■ Activity
Reproduce only the top of the records, down to and including the line containing "F = mybir.dt.float32".

■ Supplied data
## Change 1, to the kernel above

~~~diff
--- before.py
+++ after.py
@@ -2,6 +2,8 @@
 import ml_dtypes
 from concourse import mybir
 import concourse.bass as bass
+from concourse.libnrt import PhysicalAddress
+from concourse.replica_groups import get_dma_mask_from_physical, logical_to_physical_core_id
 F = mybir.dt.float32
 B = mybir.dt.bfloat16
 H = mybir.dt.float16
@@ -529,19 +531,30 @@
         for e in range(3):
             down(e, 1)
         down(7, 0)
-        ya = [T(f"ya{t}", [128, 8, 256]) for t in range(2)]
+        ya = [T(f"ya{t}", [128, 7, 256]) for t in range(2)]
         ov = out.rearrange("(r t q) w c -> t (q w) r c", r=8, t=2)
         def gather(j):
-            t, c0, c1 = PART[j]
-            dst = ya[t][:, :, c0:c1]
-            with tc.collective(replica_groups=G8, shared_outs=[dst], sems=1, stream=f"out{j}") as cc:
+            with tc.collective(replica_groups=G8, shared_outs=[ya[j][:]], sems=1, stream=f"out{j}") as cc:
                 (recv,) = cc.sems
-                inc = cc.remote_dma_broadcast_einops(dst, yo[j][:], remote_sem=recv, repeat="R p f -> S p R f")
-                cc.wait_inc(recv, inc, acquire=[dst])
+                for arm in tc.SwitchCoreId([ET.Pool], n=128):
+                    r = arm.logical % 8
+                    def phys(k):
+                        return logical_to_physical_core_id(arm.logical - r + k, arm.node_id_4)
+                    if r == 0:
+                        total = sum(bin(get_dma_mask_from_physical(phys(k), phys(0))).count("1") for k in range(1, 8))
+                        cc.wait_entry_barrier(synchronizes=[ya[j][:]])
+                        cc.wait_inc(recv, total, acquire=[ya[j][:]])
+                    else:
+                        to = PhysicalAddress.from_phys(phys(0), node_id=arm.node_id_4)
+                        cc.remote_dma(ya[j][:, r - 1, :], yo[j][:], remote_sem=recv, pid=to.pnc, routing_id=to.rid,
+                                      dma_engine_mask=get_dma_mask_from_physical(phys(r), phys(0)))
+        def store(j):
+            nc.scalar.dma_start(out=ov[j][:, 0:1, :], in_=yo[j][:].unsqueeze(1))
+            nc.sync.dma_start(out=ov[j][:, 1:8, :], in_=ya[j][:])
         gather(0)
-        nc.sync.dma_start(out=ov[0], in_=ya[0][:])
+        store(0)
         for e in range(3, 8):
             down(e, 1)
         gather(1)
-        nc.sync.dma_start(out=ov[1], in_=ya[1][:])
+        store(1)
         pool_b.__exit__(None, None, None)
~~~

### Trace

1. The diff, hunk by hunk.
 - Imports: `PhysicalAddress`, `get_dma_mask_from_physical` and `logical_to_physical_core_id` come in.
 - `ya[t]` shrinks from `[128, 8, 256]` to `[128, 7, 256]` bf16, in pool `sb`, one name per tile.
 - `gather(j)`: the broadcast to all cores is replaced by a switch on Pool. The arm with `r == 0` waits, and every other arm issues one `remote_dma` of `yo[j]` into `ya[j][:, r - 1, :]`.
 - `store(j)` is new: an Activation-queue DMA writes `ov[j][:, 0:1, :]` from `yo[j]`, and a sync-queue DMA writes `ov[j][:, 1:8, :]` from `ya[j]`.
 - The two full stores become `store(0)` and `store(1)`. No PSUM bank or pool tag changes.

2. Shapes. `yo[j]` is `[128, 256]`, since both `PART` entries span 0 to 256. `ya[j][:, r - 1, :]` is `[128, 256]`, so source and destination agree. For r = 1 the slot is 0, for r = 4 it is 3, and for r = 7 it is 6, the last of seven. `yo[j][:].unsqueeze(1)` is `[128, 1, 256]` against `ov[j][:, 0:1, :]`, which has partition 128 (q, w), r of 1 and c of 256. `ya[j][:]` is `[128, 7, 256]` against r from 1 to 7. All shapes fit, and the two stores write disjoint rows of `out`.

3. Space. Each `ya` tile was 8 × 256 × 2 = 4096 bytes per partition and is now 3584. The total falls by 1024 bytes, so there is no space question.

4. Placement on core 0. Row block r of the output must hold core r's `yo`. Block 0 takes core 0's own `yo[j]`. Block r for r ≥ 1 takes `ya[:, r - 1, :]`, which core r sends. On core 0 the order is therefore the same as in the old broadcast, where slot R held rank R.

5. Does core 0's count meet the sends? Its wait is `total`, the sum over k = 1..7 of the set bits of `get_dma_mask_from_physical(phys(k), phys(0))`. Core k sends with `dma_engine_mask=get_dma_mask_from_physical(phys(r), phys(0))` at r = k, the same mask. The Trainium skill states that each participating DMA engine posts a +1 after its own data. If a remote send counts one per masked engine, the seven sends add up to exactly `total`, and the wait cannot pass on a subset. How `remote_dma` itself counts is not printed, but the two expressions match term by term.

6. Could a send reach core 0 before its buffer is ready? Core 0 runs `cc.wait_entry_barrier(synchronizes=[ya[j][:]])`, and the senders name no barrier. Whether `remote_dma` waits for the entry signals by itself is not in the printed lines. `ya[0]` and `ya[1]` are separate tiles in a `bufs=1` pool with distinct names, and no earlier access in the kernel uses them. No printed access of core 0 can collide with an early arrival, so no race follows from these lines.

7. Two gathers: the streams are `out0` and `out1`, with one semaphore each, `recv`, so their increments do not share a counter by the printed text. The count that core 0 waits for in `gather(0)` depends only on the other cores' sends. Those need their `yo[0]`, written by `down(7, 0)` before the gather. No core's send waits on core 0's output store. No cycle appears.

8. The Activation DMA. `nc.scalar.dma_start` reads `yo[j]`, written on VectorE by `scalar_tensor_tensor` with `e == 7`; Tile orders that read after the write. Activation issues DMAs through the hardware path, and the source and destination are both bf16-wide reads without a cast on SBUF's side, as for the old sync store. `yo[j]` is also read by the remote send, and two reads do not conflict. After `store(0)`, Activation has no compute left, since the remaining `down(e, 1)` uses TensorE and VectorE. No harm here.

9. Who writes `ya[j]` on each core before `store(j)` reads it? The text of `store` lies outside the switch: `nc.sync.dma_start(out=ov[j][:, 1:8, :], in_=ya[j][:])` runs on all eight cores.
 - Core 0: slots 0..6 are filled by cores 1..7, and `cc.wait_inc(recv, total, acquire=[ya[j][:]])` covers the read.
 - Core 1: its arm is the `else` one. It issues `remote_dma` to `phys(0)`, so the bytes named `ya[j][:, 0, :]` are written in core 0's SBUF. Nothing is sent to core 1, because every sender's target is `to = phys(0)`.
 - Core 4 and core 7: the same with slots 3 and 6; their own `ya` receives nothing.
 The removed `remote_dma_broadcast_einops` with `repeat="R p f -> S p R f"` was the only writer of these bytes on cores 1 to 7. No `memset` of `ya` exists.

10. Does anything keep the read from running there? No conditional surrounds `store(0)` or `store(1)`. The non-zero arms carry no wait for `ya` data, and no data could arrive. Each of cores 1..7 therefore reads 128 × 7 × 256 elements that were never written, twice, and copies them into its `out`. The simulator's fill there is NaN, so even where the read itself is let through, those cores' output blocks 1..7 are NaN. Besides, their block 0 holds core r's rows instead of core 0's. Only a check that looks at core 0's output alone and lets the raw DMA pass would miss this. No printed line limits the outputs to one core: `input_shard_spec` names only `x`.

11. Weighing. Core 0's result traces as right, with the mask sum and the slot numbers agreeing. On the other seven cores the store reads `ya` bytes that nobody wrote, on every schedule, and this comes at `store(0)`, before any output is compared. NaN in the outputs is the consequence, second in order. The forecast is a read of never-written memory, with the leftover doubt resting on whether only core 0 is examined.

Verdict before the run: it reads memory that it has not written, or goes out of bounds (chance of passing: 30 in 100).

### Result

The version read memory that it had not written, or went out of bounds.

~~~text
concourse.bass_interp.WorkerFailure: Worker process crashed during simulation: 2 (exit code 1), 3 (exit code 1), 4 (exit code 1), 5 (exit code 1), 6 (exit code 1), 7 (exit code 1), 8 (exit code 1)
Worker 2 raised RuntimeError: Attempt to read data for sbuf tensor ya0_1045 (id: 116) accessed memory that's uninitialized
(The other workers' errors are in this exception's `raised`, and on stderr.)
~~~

■ Solution
## Change 1, to the kernel above

~~~diff
--- before.py
+++ after.py
@@ -2,6 +2,8 @@
 import ml_dtypes
 from concourse import mybir
 import concourse.bass as bass
+from concourse.libnrt import PhysicalAddress
+from concourse.replica_groups import get_dma_mask_from_physical, logical_to_physical_core_id
 F = mybir.dt.float32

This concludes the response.